Liebe hart arbeitende Menschen in diesem Land, wenn die Hartz-IV-Fraktionen Sie in den Debatten hier ansprechen, dann tun sie das nicht, weil sie wollen, dass Sie am Ende des Monats mit mehr Geld nach Hause gehen. Sie tun das nur, weil sie wollen, dass es den Erwerbslosen weiterhin schlecht geht. Gehen Sie denen nicht auf den Leim!

(Kai Whittaker [CDU/CSU]: So ein Blödsinn!)

Wir als Linke haben einen anderen Ansatz. Wir wollen, dass es Erwerbslosen und Beschäftigten besser geht.

(Beifall bei der LINKEN)

Das ist sogar finanzierbar, wenn wir endlich Millionengewinne besser besteuern.

(Beifall bei der LINKEN – Kai Whittaker [CDU/CSU]: Das grenzt schon an Verleumdung!)

Nicht genug, dass Sie Menschen in diesem Land ein Leben in Armut zumuten. Nein, Sie bedienen auch noch negative Klischees wie das des faulen Arbeitslosen.

(Peter Weiß [Emmendingen] [CDU/CSU]: Wer hat das gesagt?)

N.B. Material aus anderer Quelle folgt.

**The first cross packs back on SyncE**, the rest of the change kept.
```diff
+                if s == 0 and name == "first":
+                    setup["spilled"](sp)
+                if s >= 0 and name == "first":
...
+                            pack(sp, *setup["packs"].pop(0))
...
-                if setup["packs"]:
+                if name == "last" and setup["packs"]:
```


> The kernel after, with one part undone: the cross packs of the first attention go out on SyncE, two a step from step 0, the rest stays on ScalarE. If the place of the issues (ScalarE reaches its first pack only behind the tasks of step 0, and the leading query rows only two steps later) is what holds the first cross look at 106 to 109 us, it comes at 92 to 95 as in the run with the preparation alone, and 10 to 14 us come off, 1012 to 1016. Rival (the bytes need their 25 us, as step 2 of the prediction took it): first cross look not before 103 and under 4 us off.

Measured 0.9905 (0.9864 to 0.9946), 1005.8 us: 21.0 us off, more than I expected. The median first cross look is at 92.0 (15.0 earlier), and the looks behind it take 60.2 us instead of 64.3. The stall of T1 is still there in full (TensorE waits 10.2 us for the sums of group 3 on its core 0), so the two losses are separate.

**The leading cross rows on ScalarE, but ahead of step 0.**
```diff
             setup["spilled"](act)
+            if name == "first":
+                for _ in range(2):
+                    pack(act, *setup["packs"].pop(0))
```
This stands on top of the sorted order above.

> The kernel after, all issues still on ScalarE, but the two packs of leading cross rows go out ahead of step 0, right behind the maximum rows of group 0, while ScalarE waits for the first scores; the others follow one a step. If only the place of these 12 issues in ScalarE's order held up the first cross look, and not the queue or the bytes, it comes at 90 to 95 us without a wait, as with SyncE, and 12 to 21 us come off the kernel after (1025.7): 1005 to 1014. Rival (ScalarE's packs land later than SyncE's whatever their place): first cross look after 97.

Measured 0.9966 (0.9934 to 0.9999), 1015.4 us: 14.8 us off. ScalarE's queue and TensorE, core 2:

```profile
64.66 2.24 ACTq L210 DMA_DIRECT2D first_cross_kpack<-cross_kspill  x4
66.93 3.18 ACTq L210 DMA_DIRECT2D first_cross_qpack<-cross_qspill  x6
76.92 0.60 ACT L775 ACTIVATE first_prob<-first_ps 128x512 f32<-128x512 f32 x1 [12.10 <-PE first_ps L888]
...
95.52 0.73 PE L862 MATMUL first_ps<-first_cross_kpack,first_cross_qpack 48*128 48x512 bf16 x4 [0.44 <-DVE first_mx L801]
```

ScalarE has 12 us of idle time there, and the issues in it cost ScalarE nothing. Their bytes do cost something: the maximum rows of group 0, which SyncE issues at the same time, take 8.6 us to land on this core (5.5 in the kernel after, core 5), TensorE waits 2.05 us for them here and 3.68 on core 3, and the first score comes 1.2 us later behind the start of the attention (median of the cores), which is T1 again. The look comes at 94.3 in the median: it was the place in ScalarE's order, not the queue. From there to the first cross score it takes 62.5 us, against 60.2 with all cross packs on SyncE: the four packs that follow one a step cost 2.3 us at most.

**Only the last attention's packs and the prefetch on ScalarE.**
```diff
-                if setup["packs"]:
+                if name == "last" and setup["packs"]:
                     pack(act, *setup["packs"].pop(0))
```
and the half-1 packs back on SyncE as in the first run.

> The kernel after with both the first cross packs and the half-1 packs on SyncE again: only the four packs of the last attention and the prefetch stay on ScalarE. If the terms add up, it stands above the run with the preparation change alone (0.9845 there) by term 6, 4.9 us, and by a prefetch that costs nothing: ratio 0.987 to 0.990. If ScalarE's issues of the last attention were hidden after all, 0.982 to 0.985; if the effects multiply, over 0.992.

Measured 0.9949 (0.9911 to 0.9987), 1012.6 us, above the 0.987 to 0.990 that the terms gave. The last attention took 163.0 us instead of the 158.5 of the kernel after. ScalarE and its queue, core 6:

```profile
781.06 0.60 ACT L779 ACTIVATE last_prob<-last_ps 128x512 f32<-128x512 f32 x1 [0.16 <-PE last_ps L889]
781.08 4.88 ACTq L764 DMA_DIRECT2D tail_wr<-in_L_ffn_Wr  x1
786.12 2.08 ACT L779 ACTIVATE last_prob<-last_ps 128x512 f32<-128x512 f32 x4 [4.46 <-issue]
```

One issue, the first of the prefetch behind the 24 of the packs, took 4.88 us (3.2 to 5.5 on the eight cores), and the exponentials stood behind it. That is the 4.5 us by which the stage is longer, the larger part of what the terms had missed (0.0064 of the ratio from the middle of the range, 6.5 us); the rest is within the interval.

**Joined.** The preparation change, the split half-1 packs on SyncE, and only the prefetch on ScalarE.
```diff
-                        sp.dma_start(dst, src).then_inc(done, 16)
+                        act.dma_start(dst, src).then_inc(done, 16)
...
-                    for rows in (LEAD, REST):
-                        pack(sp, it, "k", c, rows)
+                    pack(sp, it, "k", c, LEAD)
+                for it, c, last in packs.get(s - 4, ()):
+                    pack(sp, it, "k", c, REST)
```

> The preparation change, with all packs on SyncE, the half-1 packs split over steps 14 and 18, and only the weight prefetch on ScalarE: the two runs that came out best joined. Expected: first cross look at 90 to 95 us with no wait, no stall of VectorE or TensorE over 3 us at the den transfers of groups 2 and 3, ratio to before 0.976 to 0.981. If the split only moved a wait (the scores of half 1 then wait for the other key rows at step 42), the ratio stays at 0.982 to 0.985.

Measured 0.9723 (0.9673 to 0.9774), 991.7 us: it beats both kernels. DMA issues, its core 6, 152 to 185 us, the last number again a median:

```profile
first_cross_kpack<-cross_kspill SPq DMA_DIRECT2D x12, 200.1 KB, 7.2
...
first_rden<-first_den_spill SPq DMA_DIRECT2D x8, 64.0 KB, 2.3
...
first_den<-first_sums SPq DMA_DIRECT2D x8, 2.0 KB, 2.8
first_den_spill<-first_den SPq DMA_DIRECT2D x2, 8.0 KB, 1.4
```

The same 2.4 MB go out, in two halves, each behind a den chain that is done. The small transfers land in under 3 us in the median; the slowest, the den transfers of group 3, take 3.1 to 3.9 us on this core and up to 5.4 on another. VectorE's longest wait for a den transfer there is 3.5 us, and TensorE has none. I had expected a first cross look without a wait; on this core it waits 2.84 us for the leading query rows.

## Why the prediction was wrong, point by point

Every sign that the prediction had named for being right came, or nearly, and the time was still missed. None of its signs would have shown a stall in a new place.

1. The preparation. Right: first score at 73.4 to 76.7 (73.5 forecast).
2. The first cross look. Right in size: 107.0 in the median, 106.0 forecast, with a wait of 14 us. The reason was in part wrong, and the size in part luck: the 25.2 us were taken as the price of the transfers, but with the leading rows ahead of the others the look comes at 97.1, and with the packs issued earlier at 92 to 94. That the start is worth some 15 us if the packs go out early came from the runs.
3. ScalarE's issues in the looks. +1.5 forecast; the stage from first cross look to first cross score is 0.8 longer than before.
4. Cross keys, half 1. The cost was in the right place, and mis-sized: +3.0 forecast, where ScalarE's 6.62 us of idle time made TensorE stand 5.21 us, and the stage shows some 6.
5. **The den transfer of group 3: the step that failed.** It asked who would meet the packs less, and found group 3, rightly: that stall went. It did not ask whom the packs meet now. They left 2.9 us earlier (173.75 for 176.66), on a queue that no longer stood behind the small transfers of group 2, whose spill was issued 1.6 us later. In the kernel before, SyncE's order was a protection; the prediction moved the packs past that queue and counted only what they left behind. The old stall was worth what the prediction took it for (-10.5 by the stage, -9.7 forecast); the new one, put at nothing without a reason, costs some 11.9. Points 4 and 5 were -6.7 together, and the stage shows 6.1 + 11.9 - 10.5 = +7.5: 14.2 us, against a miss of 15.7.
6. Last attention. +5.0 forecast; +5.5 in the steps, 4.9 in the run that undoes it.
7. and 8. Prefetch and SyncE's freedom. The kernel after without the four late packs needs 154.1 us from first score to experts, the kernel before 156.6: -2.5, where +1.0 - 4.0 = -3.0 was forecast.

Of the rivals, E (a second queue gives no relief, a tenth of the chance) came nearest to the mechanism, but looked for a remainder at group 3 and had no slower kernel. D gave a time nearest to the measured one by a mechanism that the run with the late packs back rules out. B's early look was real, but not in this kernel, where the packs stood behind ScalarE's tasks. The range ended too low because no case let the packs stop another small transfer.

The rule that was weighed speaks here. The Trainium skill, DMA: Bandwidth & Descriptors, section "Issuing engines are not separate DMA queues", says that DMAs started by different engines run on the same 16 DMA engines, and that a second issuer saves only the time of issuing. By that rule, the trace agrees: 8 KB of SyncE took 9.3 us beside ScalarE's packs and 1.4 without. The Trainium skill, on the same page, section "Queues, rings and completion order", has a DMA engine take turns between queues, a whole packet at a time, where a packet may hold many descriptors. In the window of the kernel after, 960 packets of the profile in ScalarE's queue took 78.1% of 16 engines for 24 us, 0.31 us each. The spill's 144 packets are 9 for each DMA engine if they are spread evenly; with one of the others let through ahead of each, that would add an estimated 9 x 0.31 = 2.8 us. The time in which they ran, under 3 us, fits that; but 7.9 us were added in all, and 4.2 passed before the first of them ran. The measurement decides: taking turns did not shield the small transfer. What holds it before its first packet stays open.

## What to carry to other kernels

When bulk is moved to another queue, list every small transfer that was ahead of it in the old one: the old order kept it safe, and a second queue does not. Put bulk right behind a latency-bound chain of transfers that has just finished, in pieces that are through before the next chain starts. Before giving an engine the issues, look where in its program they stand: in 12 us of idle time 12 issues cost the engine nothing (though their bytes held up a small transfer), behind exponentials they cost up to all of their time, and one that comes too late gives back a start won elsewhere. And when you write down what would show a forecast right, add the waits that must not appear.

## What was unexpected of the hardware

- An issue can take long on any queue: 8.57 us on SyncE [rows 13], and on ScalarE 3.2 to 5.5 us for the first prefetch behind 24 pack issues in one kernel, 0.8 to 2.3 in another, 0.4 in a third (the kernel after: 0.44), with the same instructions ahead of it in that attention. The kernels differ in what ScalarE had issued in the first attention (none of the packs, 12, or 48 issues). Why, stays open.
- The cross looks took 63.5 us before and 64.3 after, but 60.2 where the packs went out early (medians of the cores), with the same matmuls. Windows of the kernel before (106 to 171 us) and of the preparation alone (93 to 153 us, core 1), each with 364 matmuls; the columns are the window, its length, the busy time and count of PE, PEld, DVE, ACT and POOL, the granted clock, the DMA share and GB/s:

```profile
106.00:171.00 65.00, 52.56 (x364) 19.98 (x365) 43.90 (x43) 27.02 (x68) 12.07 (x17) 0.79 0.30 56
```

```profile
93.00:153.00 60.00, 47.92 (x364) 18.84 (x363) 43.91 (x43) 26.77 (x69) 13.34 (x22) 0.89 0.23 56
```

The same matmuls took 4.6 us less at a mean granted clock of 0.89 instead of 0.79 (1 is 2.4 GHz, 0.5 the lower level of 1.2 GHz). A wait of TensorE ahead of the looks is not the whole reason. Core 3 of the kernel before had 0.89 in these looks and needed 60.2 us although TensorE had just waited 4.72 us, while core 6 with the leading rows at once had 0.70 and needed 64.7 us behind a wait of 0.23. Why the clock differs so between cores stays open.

Vor rund fünf Monaten sagte der CDU-Redner Matthias Zimmer in einer Hartz-IV-Debatte – ich zitiere –: Hier werden „diejenigen, die fleißig sind und wenig Geld haben von denen … noch ausgebeutet, die anstrengungslos von der Umverteilung leben“.

(Zuruf von der LINKEN: Frechheit!)

„Anstrengungslos von der Umverteilung leben“, so denkt die Union über Hartz-IV-Betroffene. Sie von der Union haben offensichtlich keine Ahnung davon, wie sehr das Gefühl, von Hartz IV bedroht zu sein, die Menschen belastet. Gehen Sie mal zum Jobcenter, schauen Sie den Menschen in die Augen, hören Sie sich ihre Schicksale an, und überlegen Sie dann, ob Sie das noch mal wiederholen würden.

(Beifall bei der LINKEN sowie der Abg. Corinna Rüffer [BÜNDNIS 90/DIE GRÜNEN])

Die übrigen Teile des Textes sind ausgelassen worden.